### ACTION ITEM
Using the data below, return the stretch from the line that contains "16. Weighing. Every" through the line that contains "The version passed", both included, exactly as it stands and nothing beyond it.

### DATA RECORDS
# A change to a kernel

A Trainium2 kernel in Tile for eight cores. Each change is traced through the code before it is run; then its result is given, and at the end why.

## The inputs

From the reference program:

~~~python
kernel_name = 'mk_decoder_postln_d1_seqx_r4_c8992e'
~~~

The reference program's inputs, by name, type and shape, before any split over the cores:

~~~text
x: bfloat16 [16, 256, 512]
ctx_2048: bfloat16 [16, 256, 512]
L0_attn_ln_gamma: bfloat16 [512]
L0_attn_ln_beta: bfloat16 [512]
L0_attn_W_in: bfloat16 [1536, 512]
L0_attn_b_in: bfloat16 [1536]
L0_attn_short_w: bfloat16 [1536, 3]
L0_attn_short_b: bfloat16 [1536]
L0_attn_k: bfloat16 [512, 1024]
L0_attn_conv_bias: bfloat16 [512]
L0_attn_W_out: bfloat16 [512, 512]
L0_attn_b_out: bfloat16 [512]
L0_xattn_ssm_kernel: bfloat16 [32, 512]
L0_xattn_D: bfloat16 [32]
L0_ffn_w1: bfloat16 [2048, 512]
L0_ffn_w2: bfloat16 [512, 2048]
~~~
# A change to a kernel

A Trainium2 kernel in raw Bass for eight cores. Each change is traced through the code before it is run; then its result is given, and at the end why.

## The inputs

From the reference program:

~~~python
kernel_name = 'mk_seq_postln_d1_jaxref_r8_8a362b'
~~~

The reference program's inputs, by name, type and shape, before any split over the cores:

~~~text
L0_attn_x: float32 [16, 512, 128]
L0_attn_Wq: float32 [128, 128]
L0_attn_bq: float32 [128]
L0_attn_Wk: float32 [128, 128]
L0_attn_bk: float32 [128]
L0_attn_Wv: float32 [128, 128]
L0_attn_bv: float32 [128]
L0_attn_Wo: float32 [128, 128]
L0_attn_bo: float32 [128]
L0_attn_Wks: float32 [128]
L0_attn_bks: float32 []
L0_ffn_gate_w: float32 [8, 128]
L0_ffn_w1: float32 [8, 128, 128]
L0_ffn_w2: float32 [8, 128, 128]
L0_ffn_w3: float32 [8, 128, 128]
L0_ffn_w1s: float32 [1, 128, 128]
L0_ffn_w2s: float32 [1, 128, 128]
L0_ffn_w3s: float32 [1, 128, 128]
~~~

==

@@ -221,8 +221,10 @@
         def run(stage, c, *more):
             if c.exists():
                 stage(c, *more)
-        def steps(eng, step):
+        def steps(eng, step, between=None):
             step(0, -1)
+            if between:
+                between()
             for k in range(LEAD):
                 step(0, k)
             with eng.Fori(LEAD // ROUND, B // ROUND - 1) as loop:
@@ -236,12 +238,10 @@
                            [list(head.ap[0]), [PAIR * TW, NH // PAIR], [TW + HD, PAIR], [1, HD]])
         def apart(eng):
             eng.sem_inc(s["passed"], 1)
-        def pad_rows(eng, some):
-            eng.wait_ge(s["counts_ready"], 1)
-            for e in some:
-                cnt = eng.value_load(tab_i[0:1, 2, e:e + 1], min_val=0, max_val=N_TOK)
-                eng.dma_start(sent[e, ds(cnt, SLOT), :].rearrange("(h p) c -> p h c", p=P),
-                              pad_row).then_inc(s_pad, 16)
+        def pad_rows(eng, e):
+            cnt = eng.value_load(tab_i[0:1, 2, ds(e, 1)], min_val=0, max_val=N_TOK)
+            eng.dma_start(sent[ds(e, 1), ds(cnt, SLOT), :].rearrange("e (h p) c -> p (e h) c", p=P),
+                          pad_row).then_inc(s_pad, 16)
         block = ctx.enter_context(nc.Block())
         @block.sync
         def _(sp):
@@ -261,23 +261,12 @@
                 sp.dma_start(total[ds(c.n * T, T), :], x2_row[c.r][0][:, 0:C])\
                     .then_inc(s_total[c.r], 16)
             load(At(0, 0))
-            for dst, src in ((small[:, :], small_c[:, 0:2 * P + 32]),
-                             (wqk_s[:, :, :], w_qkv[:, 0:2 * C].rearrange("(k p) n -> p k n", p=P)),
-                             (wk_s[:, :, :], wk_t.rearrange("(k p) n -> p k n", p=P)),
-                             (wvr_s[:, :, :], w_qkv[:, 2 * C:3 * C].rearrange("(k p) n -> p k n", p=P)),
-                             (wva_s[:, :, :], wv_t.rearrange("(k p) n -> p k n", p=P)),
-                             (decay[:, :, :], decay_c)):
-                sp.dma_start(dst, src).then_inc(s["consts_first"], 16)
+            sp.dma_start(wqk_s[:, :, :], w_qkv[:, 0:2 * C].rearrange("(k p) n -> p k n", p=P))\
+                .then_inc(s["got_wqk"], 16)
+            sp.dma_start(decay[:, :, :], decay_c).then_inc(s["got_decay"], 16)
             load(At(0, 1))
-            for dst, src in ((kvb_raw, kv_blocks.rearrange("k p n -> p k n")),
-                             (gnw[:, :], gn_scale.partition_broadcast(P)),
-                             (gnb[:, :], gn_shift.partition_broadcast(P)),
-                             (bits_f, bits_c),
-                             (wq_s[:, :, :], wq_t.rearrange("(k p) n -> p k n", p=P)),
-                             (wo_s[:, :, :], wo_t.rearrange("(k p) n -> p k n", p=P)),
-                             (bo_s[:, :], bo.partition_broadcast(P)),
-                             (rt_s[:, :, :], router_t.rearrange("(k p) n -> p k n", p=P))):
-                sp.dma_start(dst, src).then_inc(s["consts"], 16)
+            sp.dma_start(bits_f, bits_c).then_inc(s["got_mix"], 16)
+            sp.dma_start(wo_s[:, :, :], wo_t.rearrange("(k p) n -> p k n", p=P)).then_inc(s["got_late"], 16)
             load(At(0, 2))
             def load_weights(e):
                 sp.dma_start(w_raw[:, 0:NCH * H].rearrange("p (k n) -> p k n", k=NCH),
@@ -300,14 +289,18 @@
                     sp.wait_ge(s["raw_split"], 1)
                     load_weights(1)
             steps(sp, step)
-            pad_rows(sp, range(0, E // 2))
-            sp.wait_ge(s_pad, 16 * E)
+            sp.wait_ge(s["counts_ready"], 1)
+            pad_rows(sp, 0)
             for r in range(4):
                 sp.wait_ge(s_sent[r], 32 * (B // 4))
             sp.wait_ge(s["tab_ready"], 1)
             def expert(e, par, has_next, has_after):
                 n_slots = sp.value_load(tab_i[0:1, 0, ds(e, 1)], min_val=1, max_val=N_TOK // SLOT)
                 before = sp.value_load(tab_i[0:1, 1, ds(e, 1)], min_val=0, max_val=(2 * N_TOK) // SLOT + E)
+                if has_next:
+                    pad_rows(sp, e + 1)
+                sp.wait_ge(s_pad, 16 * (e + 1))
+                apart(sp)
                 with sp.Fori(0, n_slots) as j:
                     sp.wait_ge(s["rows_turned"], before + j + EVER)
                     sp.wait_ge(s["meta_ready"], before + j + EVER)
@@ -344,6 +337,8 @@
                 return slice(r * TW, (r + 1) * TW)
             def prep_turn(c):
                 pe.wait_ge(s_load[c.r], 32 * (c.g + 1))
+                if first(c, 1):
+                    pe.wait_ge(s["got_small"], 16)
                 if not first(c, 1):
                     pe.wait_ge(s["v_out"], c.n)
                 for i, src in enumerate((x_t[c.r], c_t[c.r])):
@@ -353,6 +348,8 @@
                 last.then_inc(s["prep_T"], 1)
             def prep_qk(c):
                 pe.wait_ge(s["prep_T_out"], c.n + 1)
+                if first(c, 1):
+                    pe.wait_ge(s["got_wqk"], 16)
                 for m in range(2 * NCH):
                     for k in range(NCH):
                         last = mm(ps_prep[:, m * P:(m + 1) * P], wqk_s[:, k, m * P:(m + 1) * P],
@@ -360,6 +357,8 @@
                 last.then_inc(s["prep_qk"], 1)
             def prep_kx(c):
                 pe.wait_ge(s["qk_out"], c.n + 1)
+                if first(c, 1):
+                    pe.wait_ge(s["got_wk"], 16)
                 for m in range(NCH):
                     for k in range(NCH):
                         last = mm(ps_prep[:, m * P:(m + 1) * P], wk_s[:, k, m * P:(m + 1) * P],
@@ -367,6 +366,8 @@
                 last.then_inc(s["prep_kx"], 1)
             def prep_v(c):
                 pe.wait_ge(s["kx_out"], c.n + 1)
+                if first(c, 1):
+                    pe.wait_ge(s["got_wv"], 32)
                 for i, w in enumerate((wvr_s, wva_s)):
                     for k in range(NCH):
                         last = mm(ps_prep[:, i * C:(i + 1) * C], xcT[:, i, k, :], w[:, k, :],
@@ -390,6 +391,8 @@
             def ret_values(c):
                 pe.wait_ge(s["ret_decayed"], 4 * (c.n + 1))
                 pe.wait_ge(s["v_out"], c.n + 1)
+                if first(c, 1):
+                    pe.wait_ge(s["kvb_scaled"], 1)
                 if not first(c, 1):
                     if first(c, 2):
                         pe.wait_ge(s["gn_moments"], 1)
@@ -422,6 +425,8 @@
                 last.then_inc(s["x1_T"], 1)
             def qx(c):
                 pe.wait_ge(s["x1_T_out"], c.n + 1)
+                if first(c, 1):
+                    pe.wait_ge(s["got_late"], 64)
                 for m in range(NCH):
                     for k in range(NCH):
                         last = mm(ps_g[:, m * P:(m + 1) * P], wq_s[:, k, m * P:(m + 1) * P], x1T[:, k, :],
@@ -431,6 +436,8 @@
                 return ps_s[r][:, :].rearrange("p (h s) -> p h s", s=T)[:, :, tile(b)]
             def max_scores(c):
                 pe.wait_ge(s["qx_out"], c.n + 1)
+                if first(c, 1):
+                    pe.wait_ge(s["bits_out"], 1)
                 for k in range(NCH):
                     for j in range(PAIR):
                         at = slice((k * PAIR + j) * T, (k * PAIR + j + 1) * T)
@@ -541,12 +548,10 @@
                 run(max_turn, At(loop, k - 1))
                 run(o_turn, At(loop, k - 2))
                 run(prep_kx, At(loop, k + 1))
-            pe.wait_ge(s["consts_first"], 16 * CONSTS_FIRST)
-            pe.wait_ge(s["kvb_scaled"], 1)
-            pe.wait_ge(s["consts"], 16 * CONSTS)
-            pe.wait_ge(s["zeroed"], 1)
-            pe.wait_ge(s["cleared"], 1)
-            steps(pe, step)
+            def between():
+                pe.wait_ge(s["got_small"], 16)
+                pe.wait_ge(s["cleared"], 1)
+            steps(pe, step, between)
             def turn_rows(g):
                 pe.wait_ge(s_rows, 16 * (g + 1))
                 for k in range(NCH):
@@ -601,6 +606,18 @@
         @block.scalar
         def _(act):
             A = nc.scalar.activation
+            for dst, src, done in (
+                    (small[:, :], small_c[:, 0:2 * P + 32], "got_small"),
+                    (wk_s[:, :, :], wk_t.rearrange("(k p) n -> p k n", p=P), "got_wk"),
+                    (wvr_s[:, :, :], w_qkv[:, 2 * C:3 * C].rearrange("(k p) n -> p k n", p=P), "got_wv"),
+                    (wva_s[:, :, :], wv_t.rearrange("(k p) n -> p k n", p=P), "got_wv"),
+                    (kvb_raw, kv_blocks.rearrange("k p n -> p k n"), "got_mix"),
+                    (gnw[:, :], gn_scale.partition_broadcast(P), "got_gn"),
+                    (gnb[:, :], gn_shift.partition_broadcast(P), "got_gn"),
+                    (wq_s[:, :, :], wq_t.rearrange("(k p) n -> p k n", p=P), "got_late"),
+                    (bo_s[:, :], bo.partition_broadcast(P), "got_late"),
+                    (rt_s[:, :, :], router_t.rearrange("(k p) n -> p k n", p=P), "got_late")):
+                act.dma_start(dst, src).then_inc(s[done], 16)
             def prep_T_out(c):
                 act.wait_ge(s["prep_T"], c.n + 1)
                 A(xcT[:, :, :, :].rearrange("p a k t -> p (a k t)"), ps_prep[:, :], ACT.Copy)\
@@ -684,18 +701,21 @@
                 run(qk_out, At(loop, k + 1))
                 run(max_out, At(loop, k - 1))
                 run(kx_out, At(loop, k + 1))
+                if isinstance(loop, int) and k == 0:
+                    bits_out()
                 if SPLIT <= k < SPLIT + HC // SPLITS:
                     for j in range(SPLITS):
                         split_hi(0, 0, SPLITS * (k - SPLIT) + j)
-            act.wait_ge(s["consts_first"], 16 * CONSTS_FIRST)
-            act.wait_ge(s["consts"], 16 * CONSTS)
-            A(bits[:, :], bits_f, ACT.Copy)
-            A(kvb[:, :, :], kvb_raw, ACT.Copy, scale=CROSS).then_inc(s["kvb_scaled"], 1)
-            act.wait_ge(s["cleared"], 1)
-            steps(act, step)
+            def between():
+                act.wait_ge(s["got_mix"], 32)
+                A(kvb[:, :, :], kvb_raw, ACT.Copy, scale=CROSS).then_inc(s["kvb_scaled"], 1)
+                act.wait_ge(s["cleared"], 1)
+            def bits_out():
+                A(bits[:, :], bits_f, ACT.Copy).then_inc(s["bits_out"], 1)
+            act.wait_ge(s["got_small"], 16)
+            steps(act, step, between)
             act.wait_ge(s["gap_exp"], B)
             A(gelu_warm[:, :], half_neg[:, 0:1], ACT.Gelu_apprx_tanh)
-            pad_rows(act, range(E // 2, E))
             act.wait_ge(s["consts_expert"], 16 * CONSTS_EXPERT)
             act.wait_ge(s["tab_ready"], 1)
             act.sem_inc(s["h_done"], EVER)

==

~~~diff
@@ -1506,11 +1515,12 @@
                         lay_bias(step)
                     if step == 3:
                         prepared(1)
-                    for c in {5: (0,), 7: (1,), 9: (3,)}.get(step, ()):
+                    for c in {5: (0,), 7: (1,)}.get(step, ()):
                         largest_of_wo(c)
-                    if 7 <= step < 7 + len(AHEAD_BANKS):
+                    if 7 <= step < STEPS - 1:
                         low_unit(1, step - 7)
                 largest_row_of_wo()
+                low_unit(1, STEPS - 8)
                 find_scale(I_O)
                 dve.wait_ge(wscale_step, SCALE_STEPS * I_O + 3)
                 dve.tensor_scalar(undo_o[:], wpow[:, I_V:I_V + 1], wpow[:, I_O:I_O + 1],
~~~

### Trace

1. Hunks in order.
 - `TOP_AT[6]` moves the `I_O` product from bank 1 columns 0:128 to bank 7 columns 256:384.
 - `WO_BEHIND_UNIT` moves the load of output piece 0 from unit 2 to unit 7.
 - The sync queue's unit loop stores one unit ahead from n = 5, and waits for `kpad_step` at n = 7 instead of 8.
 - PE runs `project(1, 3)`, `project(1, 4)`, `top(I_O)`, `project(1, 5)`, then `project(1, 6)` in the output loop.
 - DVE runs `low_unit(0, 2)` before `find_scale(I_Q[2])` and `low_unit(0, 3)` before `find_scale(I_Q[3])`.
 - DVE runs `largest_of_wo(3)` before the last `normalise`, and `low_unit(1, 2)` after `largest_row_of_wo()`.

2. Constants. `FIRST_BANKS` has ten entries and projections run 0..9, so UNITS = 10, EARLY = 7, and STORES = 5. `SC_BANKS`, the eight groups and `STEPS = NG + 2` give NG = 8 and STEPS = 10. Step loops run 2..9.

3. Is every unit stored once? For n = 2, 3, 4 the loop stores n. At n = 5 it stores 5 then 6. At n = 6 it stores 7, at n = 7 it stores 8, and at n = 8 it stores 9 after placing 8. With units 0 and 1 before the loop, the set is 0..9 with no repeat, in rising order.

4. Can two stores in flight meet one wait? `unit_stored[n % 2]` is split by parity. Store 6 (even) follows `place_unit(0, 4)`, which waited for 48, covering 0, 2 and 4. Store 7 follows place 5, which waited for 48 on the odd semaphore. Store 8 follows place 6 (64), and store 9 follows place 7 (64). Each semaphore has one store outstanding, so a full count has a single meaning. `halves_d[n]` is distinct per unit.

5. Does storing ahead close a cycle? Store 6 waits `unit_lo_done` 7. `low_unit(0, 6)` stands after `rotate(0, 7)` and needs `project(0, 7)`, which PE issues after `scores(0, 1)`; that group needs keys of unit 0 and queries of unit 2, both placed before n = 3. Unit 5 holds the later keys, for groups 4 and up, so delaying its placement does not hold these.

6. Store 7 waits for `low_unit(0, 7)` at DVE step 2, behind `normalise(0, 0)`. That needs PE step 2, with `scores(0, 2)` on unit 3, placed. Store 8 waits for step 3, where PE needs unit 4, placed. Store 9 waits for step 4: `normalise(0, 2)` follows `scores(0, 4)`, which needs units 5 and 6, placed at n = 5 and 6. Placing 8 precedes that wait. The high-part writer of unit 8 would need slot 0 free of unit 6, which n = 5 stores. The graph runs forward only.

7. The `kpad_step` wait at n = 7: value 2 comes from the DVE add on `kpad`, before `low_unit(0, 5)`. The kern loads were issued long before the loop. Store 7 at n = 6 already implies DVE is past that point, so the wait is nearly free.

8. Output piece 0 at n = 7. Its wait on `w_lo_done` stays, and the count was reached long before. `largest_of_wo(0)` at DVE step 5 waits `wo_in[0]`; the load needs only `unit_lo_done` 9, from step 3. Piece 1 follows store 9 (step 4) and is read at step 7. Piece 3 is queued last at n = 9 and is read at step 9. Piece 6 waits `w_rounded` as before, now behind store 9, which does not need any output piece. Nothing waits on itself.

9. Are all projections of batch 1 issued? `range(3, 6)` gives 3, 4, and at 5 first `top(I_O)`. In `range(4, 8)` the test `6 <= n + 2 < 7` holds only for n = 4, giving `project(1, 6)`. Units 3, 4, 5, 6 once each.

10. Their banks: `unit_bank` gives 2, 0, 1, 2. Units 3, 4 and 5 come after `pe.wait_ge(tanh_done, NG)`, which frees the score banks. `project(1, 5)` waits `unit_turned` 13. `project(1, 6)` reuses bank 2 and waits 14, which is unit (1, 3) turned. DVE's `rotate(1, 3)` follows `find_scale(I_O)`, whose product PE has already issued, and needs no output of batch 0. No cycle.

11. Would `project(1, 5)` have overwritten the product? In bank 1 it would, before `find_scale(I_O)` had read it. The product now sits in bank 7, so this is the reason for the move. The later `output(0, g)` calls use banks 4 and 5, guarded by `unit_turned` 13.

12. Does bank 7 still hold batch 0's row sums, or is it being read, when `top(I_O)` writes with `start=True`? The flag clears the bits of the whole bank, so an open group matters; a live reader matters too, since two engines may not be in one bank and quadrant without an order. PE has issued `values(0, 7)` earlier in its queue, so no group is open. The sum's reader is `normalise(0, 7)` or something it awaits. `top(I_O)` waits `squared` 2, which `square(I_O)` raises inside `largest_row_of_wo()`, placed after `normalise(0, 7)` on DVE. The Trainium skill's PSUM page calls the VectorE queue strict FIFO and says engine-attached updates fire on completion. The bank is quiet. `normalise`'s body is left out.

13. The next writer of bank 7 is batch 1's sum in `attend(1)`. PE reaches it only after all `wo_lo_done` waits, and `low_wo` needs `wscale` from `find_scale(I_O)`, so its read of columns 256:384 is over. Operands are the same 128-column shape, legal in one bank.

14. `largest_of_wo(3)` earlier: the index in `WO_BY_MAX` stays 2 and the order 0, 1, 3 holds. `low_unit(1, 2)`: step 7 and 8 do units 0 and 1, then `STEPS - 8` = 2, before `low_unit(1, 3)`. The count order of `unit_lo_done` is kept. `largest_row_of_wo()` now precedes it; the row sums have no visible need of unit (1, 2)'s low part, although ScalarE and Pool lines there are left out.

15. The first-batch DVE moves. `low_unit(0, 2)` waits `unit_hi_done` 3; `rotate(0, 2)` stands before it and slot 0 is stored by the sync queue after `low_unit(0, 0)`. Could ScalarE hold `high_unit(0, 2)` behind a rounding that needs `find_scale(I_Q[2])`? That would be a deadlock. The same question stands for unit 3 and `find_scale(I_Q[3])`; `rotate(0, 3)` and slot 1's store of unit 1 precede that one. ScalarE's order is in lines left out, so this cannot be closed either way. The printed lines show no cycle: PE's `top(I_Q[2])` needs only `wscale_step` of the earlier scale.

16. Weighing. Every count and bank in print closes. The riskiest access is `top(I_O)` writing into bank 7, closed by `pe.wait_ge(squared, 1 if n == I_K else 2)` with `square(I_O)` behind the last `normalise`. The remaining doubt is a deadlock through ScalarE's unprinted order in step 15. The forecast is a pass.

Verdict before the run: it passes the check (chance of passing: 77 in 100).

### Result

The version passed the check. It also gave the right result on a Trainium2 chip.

### ANSWER TO THE PROBLEM
16. Weighing. Every count and bank in print closes. The riskiest access is `top(I_O)` writing into bank 7, closed by `pe.wait_ge(squared, 1 if n == I_K else 2)` with `square(I_O)` behind the last `normalise`. The remaining doubt is a deadlock through ScalarE's unprinted order in step 15. The forecast is a pass.

Verdict before the run: it passes the check (chance of passing: 77 in 100).

### Result

The version passed the check. It also gave the right result on a Trainium2 chip.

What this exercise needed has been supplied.